His abode, which he had fixed at a bowery, or country seat, at a short distance from the city, just at what is now called Dutch Street, soon abounded with proofs of his ingenuity; patent smoke jacks that required a horse to work them; Dutch ovens that roasted meat without fire; carts that went before the horses; weathercocks that turned against the wind; and other wrong-headed contrivances that astonished and confounded all beholders.

The house, too, was beset with paralytic cats and dogs, the subjects of his experimental philosophy; and the yelling and yelping of the latter unhappy victims of science, while aiding in the pursuit of knowledge, soon gained for the place the name of "Dog's Misery," by which it continues to be known even at the present day.
It is in knowledge as in swimming, he who flounders and splashes on the surface makes more noise and attracts more attention than the pearl diver who quietly dives in quest of treasures to the bottom.

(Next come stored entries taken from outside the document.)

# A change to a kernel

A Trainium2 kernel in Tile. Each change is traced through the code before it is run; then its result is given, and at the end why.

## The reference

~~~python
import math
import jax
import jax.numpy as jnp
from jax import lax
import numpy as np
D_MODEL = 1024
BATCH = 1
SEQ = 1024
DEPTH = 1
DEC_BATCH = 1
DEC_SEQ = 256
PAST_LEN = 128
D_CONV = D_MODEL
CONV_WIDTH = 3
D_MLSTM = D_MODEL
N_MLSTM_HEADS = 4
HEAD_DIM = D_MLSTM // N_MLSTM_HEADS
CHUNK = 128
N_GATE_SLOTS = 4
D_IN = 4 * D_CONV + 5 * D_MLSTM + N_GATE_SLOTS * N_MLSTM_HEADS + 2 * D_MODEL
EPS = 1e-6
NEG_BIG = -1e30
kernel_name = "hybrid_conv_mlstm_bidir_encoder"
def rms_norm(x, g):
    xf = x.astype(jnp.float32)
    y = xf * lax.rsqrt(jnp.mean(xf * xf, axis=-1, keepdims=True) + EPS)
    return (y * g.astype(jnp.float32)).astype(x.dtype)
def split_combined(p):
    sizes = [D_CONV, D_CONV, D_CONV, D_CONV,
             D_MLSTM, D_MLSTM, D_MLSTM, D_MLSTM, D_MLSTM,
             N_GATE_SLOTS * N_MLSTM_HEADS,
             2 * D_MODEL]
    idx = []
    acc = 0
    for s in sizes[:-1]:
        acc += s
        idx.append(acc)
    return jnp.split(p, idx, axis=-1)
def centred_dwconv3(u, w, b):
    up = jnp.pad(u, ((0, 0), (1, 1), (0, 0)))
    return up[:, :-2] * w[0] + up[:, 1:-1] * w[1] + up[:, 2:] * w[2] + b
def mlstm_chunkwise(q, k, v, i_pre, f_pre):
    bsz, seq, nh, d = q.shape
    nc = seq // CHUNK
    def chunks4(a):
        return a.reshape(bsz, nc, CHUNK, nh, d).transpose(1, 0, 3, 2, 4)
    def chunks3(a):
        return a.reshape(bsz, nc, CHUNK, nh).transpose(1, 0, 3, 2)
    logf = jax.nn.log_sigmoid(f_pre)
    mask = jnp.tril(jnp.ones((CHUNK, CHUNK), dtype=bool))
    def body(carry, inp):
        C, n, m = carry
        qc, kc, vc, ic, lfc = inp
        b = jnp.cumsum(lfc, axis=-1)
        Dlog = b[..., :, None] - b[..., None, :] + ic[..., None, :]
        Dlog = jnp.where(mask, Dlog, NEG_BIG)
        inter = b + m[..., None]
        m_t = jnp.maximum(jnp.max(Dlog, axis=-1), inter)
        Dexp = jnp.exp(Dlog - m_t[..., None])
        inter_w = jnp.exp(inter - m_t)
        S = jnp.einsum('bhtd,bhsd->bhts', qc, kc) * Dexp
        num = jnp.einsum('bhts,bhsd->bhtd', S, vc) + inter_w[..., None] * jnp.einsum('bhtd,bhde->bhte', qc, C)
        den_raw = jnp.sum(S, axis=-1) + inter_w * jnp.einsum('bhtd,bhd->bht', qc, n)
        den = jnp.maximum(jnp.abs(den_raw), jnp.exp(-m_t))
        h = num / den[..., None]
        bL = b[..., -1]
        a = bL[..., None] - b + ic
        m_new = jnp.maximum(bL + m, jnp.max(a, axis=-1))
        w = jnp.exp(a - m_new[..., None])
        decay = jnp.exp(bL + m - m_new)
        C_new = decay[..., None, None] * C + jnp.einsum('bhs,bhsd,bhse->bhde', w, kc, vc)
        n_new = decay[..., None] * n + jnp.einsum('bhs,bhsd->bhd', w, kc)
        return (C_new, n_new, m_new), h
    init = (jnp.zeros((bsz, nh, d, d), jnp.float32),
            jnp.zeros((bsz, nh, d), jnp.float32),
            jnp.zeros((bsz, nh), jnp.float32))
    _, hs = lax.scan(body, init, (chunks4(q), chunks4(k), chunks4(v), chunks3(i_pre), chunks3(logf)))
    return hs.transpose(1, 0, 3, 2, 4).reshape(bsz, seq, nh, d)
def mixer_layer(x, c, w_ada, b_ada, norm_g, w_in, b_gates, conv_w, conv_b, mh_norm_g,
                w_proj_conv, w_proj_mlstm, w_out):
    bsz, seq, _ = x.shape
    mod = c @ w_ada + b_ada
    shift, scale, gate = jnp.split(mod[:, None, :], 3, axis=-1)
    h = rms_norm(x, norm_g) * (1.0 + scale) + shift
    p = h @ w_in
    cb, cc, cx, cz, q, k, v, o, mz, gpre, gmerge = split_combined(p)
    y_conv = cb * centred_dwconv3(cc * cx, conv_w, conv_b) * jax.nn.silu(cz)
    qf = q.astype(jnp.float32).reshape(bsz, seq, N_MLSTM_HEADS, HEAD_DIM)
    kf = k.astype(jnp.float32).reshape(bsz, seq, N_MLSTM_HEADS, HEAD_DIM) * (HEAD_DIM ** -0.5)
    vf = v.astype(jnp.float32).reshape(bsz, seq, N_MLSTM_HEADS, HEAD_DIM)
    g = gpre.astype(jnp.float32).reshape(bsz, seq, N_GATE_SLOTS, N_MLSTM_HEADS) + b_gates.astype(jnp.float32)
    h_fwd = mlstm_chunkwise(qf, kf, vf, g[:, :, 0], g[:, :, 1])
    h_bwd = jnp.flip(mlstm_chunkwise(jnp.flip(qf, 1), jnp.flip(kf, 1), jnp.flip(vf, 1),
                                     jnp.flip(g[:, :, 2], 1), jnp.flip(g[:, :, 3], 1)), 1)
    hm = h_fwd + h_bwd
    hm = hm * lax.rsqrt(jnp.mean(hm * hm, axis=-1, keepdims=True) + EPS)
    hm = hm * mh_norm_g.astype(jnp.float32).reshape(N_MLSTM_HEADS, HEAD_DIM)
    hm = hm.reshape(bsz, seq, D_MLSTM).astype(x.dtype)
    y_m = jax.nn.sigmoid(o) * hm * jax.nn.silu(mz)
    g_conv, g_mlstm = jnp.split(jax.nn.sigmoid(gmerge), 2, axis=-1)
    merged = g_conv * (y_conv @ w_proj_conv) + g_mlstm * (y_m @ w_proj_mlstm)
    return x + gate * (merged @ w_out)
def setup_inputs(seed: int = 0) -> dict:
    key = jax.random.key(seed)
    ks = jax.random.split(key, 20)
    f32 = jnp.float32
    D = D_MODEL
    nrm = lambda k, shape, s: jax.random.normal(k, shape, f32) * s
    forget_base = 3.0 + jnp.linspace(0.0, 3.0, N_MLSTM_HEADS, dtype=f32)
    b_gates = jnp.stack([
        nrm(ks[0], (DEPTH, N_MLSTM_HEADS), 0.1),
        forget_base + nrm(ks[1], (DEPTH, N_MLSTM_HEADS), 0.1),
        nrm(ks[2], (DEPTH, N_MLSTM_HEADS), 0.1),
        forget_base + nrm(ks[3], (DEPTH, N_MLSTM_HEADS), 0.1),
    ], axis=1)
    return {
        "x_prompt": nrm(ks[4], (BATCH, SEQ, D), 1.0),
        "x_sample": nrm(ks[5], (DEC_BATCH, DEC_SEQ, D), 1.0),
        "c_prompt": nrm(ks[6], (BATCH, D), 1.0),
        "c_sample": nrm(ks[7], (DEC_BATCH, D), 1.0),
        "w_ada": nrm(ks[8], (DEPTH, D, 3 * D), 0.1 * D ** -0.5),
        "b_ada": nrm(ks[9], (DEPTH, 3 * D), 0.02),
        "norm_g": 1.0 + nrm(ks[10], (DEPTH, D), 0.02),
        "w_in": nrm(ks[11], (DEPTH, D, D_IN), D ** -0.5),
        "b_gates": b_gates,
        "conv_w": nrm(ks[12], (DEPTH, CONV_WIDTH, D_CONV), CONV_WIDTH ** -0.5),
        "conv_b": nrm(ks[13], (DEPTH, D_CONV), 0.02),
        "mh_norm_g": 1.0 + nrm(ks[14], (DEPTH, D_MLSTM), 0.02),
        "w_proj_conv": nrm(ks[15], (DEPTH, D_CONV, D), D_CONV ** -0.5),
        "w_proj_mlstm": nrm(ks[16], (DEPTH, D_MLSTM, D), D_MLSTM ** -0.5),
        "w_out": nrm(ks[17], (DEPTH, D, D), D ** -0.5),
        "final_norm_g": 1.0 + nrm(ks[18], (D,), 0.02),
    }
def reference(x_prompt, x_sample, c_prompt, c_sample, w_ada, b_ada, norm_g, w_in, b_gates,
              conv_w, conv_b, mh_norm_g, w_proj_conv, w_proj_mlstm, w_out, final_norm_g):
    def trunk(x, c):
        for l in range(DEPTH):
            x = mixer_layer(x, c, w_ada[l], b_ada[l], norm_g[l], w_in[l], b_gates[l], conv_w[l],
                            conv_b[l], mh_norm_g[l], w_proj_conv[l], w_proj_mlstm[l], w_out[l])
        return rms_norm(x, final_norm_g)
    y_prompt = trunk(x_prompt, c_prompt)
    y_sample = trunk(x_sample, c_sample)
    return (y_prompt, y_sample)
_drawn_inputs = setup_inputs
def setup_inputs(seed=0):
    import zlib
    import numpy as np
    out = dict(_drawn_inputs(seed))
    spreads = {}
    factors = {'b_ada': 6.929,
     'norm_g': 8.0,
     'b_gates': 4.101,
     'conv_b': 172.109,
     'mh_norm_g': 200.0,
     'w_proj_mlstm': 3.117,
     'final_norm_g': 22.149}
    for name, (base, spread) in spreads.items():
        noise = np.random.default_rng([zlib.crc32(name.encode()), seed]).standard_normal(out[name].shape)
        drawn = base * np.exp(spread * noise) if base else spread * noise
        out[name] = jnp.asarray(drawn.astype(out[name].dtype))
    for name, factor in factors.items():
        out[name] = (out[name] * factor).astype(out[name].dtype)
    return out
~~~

The vast acquirements of the new governor were the theme of marvel among the simple burghers of New Amsterdam; he figured about the place as learned a man as a Bonze at Pekin, who has mastered one-half of the Chinese alphabet; and was unanimously pronounced a "universal genius!" I have known in my time many a genius of this stamp; but, to speak my mind freely, I never knew one who, for the ordinary purposes of life, was worth his weight in straw.

In this respect a little sound judgment and plain common sense is worth all the sparkling genius that ever wrote poetry or invented theories.